Peco says it spent $15 million on storm
Just in time for a new snowstorm, Peco Energy Co. says it spent $15 million to restore service to 225,000 customers who lost power in last week's blizzard.
Just in time for a new snowstorm, Peco Energy Co. says it spent $15 million to restore service to 225,000 customers who lost power in last week's blizzard.
The five-day expense included overtime, materials and snow removal, said Michael Wood, a Peco spokesman.
In addition to 800 of its own employees, Peco employed 630 local contractors and workers from utilities as far away as Baltimore, Chicago, and Battle Creek, Mich.
Under the industry's mutual-assistance pact, Peco must pay the salaries and costs for feeding and lodging the out-of-town utility workers. It will recover the expenses in a future rate filing, in which the emergency-repair costs are averaged over several years.
Virtually every customer's service was restored by Saturday night, Wood said.
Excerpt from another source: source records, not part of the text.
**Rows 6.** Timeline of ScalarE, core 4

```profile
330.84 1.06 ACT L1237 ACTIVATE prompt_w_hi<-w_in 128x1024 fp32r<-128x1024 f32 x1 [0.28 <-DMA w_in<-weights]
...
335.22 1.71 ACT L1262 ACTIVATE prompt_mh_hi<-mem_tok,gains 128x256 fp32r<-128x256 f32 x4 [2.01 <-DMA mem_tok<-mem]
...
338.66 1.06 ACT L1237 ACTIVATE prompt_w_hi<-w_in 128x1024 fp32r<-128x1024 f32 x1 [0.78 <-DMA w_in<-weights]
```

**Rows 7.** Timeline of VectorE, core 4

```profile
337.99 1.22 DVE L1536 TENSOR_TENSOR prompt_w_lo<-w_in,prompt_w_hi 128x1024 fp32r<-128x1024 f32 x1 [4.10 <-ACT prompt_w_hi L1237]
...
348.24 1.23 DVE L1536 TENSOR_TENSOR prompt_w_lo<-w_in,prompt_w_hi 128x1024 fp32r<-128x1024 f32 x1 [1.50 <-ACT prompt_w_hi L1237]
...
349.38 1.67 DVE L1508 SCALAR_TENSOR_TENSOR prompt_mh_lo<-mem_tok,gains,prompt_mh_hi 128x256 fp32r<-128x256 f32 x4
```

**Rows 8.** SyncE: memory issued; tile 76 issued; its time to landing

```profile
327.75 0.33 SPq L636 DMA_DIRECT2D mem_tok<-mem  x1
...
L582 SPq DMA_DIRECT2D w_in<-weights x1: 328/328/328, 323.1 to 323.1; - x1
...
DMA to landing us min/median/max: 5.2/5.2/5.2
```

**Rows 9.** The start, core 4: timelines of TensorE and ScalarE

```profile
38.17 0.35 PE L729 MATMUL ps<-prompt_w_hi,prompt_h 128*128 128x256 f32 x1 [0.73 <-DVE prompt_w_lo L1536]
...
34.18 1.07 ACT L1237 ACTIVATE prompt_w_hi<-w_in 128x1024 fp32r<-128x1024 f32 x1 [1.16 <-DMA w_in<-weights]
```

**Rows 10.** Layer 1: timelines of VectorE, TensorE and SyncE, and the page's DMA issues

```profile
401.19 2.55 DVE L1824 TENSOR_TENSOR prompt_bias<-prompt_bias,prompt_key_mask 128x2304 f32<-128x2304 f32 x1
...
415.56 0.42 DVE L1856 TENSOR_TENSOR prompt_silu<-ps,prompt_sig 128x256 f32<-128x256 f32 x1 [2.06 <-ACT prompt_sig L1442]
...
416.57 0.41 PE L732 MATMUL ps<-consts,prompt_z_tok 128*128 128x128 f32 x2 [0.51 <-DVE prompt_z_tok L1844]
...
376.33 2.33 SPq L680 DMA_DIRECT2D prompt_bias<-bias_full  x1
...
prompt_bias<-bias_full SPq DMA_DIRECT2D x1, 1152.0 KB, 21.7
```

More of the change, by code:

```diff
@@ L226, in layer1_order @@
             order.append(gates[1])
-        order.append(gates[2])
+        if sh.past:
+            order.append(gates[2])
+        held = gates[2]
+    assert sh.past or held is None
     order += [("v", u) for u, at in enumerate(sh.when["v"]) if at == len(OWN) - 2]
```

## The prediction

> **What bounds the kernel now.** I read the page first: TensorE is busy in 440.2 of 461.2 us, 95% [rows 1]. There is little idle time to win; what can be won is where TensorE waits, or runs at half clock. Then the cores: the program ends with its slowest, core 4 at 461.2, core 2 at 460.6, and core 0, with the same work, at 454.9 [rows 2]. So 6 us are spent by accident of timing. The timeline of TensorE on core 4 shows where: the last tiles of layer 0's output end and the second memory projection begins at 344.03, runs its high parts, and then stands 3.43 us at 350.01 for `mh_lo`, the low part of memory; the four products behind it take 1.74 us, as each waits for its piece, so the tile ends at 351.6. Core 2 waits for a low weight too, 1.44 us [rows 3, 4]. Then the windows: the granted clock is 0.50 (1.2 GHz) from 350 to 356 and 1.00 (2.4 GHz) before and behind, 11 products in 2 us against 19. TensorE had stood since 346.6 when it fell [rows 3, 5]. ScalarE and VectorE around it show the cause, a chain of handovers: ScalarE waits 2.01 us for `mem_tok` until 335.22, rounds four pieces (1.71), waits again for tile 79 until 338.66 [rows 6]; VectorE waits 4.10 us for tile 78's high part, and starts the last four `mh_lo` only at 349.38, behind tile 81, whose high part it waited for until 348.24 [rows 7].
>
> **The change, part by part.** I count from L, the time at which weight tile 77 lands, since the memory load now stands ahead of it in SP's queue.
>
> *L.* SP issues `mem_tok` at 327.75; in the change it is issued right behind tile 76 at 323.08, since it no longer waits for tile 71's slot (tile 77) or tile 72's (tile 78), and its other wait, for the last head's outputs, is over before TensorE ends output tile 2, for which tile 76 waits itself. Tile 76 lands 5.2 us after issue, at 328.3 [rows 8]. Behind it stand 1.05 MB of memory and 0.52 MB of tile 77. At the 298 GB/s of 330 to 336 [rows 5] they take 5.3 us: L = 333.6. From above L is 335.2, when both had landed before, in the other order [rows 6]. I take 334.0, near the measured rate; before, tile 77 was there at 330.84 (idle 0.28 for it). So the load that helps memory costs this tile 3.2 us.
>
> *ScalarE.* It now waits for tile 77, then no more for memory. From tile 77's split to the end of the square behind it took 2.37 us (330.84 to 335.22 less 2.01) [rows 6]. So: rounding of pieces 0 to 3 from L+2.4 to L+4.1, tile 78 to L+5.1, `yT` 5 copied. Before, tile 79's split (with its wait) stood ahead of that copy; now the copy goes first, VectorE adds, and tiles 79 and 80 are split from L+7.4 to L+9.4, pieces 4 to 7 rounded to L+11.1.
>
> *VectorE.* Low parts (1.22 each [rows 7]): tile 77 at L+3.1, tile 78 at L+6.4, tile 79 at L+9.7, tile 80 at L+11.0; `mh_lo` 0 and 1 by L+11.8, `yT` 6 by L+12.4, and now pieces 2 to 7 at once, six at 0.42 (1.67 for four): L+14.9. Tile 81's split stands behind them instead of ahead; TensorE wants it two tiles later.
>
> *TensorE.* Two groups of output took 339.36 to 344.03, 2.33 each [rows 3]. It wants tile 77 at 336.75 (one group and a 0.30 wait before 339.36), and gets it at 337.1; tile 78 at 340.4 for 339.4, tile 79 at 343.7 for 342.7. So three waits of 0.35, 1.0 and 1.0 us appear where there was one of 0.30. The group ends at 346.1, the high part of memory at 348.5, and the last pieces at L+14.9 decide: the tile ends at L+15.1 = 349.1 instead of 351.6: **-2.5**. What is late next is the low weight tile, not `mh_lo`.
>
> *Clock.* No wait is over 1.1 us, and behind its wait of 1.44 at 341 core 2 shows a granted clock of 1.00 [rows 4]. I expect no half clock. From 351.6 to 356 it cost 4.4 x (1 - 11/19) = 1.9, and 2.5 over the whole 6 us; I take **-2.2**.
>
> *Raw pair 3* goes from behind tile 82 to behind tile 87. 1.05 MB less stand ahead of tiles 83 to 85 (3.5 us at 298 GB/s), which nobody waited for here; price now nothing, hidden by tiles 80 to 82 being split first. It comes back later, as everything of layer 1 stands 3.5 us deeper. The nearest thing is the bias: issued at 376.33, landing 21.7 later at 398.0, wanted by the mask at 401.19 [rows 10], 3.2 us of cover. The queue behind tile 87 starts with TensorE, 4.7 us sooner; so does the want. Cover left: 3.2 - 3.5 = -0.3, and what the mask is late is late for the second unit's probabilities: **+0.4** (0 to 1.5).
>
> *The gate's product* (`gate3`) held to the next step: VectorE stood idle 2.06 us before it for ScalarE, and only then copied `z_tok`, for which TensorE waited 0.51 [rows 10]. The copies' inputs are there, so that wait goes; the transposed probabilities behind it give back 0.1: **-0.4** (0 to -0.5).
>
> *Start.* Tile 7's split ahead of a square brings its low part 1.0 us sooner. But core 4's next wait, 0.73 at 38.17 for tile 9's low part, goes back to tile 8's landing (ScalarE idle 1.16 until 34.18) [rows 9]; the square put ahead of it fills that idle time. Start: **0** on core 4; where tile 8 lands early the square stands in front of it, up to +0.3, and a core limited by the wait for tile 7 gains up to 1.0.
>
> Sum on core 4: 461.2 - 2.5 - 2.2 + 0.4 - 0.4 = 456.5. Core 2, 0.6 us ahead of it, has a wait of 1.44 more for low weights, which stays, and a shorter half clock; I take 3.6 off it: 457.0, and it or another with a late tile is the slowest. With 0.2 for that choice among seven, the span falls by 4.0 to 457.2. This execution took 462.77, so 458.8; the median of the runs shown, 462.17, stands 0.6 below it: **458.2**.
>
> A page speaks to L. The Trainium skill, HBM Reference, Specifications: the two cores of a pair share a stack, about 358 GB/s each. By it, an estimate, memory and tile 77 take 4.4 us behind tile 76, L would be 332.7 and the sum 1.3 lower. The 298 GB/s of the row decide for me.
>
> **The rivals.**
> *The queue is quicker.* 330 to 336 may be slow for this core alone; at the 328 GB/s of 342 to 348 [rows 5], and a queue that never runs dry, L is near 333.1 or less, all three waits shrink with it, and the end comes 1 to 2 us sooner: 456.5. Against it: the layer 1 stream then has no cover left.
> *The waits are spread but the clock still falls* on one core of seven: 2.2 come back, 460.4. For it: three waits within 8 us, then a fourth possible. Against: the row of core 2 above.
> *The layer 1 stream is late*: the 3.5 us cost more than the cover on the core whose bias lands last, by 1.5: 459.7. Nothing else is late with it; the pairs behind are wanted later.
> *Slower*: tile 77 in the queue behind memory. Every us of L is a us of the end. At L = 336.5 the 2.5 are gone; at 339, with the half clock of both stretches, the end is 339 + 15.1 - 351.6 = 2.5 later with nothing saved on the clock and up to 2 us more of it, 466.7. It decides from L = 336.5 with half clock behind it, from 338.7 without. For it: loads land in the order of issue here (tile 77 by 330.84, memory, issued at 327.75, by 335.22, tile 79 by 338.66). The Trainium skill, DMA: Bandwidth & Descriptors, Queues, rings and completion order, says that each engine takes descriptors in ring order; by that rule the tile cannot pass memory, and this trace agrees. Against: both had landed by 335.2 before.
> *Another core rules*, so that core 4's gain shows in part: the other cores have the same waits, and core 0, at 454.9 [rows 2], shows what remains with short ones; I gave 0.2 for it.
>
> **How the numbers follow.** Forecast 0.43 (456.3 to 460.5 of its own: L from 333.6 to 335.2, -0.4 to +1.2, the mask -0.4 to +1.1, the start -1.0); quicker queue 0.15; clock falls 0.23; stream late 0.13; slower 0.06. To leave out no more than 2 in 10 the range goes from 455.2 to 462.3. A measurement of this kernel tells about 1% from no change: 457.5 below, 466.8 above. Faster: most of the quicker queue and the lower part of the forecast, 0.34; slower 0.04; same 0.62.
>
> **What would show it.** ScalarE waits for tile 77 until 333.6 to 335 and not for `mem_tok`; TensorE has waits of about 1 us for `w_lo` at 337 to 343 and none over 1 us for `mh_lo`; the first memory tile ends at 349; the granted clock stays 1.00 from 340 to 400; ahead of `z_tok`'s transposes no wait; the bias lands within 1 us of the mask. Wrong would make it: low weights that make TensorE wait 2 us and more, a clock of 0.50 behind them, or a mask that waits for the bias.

Now, a new problem is emerging: outages caused by snow melt seeping into underground cables. "It's kind of a predictable pattern," he said.
Last week's storm was the seventh-worst the utility has suffered. A January 1994 ice storm knocked out 520,000 of Peco's 1.6 million customers. Hurricane Isabel in 2003 took out 517,000.
In New Jersey, Atlantic City Electric spokeswoman Sandra May said last night that service had been restored to all but 10 of the more than 100,000 customers who lost power. Public Service Electric & Gas Co. said service had been restored by Friday to 58,000 customers. Neither utility had a cost estimate.